Video

Better Strategies to Reduce Cardiovascular Events

Following a discussion on the use of newer therapies to improve the management of residual cardiovascular risk in patients at high risk for cardiovascular events, stakeholders consider better ways to implement cost-effectiveness data and provide patients with access to newer therapies.

Transcript

Deepak L. Bhatt, MD, MPH: I’d like to thank all of you for this extremely rich and informative discussion. Before concluding, I’d like to get some final thoughts from each of you. Maybe we’ll just go alphabetically. I’ll start with Adam Bress.

Adam Bress, PharmD, MS: Sure. There are only a few health care interventions that I would label as public health best buys. I mentioned generic statins. I mentioned treating hypertension. The recent analysis around icosapent ethyl in high-risk patients puts it in that category as a public health best buy, and we should be considering how to best implement these data to reduce cardiovascular disease risk to the greatest extent to the largest population.

Deepak L. Bhatt, MD, MPH: Really good thoughts. Let me turn to Dr Budoff.

Matthew J. Budoff, MD: Going from cost-effectiveness toward clinical effectiveness or event reduction, icosapent ethyl ends up giving us the biggest bang for our buck as far as event reduction. We’ve seen 25% to 30%-plus event reductions by adding icosapent ethyl to statins. Although we don’t see head-to-head studies, we see a significantly larger number than what we’ve seen from other therapies, like ezetimibe or PCSK9s. Even the diabetes agents—SGLT2s or GLP1s—have not achieved that event reduction. That incremental benefit in the right patients, such as the patients with high triglycerides, will be very beneficial.

Deepak L. Bhatt, MD, MPH: Terrific. Eric Cannon?

Eric Cannon, PharmD, FAMCP: Thank you. This conversation has been amazing, and it’s highlighted many of the advances we’ve had in this area. Ultimately, though, we need to find these patients. Having appropriate strategies to identify the patients who can benefit from these therapies is really incumbent on all of us. As we look at our clients and those employer groups that we take care of, how do we, within their population, identify those patients who may not be looking to go to the doctor but are at high risk and could definitely benefit from these therapies?

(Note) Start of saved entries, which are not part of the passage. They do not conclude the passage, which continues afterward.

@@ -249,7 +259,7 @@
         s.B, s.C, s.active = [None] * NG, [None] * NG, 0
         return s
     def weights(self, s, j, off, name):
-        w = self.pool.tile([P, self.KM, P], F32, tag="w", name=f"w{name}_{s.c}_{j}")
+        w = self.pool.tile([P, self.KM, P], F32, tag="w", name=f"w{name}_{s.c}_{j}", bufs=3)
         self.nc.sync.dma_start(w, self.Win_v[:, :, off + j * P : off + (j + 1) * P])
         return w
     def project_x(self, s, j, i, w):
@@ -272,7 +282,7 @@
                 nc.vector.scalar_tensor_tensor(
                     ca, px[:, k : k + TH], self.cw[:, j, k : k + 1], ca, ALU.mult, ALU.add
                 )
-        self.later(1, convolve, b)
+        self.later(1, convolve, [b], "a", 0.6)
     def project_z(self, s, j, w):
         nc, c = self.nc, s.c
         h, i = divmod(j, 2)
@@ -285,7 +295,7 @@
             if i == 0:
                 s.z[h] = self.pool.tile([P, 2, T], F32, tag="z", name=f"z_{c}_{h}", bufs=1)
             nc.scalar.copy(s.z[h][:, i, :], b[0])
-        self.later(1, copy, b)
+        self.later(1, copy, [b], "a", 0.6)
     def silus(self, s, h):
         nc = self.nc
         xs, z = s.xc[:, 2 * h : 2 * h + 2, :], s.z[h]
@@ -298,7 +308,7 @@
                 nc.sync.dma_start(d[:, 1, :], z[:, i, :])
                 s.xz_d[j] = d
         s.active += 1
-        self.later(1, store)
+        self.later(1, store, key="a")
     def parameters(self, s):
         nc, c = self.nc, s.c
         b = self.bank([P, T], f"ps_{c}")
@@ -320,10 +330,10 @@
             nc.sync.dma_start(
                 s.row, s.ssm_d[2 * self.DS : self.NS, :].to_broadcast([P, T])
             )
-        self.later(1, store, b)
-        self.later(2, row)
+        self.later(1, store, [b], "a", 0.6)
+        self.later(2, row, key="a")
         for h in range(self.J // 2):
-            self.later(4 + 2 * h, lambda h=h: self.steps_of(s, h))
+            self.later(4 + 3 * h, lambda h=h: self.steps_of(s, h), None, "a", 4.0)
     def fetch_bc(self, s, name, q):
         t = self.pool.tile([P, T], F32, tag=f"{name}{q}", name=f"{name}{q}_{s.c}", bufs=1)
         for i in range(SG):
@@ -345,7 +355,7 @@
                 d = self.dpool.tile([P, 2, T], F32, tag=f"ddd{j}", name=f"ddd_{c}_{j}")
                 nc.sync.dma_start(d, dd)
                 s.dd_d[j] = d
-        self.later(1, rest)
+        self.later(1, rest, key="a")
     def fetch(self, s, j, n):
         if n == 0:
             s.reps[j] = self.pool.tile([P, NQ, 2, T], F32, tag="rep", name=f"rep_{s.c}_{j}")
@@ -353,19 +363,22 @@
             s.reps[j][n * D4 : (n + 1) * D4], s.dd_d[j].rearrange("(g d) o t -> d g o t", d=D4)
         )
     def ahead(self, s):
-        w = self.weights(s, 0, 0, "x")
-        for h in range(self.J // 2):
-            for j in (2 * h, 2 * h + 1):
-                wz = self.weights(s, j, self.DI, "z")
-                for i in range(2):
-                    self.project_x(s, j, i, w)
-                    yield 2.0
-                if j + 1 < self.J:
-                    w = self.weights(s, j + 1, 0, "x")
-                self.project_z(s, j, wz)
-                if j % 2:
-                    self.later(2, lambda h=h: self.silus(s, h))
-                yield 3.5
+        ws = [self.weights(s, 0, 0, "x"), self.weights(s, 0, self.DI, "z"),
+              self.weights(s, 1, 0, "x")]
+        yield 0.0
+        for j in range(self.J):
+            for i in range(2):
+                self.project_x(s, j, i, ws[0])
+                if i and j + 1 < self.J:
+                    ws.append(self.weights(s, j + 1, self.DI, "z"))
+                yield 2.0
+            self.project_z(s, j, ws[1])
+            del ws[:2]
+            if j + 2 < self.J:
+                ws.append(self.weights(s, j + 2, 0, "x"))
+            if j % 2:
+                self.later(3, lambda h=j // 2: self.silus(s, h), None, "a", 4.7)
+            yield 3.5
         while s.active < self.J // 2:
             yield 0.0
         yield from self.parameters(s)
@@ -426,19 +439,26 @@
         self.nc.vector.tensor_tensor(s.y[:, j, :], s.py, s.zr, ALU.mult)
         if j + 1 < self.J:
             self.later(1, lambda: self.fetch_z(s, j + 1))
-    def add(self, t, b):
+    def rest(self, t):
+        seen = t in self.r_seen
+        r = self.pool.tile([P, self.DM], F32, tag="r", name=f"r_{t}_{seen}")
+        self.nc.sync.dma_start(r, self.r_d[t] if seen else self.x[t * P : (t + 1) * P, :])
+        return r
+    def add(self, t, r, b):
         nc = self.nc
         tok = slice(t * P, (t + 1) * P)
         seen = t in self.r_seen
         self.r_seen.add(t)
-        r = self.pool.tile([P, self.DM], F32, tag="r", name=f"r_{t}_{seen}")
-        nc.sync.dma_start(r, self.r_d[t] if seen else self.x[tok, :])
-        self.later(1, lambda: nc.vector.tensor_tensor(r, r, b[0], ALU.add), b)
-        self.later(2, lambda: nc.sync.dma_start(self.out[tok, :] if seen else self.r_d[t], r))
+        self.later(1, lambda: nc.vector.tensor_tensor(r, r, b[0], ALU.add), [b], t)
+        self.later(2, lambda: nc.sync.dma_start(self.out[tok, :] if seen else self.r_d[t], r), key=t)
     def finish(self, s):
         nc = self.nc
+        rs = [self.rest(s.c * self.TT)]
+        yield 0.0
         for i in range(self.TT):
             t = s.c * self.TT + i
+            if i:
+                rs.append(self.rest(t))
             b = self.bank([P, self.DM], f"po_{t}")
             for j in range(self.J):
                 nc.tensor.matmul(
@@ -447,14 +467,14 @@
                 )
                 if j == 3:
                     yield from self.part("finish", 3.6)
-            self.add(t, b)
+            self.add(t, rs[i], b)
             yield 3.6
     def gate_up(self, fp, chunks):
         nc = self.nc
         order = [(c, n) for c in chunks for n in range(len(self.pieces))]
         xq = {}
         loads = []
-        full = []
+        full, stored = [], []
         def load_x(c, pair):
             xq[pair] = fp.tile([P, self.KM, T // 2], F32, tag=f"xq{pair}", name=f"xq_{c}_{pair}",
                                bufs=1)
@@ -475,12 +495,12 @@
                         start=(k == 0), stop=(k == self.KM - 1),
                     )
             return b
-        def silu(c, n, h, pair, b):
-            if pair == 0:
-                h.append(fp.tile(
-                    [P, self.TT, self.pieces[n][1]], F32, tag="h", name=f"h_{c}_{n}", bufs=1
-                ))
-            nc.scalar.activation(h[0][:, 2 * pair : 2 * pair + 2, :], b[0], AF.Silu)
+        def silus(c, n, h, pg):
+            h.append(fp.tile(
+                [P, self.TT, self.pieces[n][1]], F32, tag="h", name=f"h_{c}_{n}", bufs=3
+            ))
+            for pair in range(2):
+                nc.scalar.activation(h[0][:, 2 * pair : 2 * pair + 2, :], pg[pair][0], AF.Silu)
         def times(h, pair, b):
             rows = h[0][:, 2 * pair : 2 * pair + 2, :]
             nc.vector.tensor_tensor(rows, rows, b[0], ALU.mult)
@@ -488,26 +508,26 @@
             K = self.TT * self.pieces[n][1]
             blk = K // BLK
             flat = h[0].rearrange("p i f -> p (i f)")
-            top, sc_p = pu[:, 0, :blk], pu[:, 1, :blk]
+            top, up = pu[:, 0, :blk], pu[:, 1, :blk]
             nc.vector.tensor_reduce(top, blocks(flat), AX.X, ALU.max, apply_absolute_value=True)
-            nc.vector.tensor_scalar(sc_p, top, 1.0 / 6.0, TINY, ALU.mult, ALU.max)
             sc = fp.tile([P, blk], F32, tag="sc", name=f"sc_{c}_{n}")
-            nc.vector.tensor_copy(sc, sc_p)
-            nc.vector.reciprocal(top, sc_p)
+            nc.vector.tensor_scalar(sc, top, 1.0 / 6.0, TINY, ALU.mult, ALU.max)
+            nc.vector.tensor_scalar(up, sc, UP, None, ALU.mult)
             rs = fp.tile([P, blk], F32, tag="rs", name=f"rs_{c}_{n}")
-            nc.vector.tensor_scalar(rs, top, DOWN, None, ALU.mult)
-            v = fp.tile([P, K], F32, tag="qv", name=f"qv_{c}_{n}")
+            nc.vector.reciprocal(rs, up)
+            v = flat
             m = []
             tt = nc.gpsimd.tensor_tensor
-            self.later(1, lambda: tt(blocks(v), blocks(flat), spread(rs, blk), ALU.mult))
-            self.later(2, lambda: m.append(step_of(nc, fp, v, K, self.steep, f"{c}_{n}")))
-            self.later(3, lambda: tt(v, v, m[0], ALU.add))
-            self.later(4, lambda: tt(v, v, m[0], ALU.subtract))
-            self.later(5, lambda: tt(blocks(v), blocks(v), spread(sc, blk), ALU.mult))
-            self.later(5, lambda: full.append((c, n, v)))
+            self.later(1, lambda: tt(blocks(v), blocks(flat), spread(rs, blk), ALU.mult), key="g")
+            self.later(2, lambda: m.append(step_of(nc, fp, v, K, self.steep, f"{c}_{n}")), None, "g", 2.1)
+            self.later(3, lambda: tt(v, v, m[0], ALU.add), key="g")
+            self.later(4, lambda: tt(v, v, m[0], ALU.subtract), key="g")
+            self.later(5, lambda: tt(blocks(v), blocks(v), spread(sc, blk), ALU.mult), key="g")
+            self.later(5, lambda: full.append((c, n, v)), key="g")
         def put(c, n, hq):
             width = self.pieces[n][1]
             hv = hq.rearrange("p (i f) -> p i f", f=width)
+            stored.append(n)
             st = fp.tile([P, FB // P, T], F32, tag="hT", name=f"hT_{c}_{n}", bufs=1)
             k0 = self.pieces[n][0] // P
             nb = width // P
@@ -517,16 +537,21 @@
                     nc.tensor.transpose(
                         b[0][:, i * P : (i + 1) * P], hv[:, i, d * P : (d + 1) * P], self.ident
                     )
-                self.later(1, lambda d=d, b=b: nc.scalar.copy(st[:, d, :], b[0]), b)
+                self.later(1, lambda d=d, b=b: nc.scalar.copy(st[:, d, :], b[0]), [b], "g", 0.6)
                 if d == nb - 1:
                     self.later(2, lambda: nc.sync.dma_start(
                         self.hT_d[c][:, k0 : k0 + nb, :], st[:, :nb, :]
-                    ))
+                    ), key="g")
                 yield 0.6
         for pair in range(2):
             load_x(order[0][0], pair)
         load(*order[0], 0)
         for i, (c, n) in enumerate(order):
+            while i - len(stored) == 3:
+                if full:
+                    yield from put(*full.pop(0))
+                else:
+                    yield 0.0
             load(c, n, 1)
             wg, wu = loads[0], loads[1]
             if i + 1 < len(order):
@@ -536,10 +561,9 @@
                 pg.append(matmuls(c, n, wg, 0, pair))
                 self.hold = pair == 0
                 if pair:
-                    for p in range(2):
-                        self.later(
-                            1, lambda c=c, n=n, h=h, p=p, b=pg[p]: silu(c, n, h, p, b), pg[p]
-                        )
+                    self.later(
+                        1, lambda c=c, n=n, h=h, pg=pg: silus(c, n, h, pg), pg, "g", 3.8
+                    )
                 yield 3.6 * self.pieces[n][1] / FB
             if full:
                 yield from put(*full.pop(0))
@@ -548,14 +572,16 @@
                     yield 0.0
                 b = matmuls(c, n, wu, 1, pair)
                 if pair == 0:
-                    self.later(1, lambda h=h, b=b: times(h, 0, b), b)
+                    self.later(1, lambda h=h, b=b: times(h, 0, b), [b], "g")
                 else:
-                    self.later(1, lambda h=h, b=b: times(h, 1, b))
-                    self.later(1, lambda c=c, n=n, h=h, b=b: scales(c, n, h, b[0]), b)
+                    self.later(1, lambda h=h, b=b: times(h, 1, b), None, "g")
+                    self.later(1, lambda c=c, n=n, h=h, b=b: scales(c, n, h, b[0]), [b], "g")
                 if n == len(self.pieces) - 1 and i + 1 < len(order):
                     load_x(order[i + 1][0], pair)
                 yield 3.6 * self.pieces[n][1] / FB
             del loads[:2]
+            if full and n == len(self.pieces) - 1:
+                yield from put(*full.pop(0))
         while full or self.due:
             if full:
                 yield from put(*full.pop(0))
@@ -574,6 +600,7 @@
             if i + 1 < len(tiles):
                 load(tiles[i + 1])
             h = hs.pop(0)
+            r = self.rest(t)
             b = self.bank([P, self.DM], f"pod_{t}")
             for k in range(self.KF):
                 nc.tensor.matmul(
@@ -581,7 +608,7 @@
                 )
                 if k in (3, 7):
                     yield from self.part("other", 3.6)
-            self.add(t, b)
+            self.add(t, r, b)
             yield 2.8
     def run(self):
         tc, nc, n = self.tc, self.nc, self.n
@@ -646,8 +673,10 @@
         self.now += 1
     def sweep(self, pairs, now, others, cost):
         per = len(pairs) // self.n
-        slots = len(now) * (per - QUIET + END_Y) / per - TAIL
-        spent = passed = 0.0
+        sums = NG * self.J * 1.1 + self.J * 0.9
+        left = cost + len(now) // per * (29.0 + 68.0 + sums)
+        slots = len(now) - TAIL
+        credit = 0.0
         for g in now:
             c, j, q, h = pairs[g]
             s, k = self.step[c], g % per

This is 1 of those things that we’re really focused on, and it’s a huge opportunity for us going forward because we now have a lot of treatments that will benefit our patients.

Deepak L. Bhatt, MD, MPH: Great. Dr Navar?

Ann Marie Navar, MD, PhD: I’ll just piggyback on the last comment around finding the patient. If we look at PCSK9 inhibitors, we did a lot of work showing high rates of rejection by payers and high rates of abandonment due to co-pay. But even if every patient who had been prescribed a PCSK9 inhibitor was able to get on it, we would have been treating only about 1% to 2% of eligible patients in the United States. The reality is that a lot of the burden still rests on us, the providers, to identify and prescribe the right treatments for the right patients.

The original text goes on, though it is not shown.